Saved entries>
===
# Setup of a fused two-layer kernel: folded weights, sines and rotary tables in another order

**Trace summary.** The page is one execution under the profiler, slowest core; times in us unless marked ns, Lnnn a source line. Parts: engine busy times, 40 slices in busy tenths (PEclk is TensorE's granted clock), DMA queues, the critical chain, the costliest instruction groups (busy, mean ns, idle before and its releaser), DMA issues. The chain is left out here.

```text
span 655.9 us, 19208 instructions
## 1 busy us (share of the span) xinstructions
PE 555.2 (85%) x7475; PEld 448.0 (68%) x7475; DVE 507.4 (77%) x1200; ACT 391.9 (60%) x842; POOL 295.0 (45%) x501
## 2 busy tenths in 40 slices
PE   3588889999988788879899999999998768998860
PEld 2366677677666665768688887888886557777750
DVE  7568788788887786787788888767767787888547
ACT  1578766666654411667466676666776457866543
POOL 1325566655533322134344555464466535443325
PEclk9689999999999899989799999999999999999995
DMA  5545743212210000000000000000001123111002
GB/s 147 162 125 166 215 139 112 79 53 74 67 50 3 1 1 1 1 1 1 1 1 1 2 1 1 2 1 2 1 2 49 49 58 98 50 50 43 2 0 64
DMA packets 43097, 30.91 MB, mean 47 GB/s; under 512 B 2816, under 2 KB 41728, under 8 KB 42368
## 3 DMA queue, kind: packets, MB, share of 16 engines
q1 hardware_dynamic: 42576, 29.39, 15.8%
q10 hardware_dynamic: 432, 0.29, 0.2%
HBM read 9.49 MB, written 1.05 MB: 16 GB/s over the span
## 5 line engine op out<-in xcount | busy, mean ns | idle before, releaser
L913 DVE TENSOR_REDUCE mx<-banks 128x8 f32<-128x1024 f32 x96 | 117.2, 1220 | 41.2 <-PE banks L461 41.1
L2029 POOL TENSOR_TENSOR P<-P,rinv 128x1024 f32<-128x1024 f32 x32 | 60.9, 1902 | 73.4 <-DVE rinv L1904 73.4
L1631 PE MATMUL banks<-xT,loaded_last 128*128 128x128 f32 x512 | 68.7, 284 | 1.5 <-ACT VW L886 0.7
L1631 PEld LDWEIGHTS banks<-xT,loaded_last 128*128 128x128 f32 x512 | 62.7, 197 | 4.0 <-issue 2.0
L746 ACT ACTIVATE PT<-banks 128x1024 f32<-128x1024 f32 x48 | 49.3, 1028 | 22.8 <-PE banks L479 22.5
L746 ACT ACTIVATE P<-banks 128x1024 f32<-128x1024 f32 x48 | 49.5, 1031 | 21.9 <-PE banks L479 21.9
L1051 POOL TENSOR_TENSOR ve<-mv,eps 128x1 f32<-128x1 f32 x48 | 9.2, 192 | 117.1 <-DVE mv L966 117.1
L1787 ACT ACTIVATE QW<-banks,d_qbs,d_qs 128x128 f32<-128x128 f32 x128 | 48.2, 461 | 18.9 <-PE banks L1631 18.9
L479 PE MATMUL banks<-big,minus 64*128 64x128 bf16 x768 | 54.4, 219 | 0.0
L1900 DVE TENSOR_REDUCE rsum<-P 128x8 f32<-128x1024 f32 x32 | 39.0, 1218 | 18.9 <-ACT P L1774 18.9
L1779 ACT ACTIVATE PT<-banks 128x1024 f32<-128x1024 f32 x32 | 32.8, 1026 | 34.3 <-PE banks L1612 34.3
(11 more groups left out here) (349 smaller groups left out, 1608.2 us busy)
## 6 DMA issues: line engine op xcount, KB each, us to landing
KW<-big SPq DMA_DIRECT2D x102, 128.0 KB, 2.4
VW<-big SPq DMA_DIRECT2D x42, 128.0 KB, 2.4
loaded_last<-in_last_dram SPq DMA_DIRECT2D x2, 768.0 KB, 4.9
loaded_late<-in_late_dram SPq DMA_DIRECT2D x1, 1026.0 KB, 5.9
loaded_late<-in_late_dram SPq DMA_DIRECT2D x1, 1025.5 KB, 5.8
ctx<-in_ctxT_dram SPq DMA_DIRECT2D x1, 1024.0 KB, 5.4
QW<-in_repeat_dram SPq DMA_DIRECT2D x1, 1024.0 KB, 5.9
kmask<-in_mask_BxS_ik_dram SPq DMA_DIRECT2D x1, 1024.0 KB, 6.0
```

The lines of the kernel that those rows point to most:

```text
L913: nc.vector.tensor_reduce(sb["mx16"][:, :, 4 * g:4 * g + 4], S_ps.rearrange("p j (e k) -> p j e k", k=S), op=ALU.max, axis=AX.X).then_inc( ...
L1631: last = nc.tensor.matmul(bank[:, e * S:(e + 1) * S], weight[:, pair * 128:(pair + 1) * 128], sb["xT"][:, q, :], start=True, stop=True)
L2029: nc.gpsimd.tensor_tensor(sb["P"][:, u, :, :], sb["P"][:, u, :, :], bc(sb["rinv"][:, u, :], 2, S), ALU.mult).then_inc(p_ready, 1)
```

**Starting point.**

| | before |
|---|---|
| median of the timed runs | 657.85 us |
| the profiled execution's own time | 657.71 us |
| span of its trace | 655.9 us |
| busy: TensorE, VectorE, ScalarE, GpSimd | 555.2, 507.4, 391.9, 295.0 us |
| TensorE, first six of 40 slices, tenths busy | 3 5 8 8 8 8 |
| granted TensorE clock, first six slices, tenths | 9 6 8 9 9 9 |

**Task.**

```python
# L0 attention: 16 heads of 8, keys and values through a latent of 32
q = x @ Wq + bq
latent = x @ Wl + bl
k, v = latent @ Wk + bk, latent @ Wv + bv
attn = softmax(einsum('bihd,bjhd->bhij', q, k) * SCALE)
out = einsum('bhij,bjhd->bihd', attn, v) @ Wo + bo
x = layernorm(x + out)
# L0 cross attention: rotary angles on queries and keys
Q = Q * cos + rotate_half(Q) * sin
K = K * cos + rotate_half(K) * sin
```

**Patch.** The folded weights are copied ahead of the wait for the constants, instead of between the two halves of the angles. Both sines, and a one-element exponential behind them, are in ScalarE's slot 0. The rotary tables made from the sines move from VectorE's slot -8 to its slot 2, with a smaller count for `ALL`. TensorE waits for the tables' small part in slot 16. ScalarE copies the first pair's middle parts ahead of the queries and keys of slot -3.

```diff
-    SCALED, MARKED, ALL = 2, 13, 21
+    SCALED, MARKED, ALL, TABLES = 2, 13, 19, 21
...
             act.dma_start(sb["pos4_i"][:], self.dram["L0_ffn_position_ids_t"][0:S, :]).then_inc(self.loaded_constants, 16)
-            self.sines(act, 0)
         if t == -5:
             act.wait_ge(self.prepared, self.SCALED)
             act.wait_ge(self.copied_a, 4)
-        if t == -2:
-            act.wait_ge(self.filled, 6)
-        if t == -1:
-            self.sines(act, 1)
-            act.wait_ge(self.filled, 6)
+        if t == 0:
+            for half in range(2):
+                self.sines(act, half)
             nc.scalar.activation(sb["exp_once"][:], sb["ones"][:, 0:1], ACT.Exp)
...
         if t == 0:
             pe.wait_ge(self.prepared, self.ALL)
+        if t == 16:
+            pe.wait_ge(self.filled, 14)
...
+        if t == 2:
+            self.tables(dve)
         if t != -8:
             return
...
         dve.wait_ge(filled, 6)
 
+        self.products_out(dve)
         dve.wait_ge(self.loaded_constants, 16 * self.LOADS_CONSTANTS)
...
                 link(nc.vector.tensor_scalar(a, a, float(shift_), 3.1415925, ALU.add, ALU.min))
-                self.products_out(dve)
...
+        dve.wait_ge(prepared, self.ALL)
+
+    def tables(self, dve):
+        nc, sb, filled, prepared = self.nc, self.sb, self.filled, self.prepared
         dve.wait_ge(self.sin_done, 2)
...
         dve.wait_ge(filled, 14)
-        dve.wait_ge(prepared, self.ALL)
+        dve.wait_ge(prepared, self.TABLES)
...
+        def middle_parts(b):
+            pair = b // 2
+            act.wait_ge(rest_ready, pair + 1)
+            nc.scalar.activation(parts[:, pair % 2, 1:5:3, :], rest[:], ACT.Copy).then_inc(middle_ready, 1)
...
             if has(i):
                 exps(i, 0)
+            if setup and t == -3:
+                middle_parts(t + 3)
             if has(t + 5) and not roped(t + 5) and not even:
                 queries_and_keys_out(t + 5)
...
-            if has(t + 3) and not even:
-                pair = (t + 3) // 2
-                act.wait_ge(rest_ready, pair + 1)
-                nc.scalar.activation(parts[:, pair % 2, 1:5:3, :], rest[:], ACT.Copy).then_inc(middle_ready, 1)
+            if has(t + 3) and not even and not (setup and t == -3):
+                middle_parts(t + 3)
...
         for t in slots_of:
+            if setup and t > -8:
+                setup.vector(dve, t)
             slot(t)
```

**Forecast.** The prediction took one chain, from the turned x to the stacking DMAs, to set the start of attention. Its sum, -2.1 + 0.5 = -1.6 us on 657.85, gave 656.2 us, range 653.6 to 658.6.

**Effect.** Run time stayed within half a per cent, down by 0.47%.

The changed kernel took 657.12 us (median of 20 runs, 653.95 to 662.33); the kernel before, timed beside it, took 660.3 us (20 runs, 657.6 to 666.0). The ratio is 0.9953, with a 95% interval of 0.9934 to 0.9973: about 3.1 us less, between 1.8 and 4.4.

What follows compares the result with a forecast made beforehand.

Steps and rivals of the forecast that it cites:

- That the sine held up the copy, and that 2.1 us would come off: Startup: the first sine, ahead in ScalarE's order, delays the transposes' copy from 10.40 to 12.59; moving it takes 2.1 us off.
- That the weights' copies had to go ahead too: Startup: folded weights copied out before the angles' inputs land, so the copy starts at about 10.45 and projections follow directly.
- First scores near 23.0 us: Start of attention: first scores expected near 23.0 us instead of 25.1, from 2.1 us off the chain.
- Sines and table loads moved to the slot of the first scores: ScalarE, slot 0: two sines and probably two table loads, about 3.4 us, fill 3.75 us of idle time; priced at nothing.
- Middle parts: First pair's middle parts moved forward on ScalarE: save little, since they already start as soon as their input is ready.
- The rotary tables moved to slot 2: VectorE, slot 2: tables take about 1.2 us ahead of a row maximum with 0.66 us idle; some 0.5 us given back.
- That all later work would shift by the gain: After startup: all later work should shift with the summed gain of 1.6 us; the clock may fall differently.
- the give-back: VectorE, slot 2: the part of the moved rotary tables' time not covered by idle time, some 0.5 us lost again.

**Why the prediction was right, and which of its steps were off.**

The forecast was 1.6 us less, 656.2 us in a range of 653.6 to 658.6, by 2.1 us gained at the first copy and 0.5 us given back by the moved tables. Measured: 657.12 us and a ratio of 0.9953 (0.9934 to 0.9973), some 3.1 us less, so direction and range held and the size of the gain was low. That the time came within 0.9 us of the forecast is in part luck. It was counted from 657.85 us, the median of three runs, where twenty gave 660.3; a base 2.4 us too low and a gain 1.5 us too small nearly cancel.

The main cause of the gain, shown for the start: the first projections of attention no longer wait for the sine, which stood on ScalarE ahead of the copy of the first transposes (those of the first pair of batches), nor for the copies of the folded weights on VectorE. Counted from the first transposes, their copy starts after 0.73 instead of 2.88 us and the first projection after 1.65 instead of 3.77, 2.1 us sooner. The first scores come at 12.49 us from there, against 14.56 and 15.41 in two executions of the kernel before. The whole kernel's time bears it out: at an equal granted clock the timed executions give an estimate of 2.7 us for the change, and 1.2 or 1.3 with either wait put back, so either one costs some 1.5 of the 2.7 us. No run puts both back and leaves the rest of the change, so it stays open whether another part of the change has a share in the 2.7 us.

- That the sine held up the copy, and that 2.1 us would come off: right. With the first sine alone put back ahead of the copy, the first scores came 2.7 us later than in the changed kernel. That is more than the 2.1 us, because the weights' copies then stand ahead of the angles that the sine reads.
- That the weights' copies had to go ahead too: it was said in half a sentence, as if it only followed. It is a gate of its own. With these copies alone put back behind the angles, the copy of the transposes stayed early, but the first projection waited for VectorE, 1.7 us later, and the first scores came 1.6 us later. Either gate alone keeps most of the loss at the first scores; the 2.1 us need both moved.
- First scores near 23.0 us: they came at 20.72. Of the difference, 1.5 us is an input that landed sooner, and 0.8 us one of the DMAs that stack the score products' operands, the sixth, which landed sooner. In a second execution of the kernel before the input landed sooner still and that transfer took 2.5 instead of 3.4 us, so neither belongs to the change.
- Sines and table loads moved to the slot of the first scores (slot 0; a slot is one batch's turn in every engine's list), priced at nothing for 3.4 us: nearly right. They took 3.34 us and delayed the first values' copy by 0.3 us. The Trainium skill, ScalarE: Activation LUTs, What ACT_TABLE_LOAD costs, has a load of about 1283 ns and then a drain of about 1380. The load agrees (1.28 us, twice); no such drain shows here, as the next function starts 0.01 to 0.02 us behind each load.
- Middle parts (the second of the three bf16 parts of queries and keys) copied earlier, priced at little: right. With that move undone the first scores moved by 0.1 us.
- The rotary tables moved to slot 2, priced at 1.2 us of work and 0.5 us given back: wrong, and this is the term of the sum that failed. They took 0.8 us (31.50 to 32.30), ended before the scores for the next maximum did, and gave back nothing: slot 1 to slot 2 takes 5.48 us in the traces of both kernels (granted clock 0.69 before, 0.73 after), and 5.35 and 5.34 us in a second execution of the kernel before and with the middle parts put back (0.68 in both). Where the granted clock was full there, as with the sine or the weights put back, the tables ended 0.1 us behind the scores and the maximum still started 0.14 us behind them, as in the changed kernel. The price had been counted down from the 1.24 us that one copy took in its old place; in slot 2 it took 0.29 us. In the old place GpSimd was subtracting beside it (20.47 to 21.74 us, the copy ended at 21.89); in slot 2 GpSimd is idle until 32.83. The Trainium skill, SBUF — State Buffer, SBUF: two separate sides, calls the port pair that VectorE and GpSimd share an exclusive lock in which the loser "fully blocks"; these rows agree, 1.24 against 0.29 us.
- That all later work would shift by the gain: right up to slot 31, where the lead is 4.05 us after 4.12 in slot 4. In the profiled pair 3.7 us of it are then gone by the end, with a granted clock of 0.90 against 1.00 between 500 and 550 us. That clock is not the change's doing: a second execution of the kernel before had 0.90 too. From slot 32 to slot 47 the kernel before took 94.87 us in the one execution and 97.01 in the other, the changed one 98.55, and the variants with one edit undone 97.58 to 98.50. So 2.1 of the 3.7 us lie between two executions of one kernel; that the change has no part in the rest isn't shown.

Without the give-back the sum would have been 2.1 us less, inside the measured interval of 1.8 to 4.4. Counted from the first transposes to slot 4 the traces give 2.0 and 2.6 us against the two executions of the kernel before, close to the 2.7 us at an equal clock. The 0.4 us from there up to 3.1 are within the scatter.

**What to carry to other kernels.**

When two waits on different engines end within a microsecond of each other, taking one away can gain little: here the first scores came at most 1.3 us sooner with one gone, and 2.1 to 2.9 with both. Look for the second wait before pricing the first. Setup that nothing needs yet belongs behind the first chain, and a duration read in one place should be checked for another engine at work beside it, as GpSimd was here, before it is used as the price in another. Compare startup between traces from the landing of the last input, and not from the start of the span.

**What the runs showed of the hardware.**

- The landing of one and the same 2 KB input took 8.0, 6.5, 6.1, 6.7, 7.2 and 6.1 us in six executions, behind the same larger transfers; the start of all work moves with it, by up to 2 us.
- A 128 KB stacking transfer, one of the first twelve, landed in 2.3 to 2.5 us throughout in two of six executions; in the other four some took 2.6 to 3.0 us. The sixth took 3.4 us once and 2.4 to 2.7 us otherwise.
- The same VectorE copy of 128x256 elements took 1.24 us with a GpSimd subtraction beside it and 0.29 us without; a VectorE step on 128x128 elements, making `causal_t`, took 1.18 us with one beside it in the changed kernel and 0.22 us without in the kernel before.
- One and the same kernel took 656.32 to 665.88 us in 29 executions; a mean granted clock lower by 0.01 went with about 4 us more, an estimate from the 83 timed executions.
===
Considering the records above, how many lines hold "bhij"? Please answer with only the number.

EXERCISE RESPONSE> 2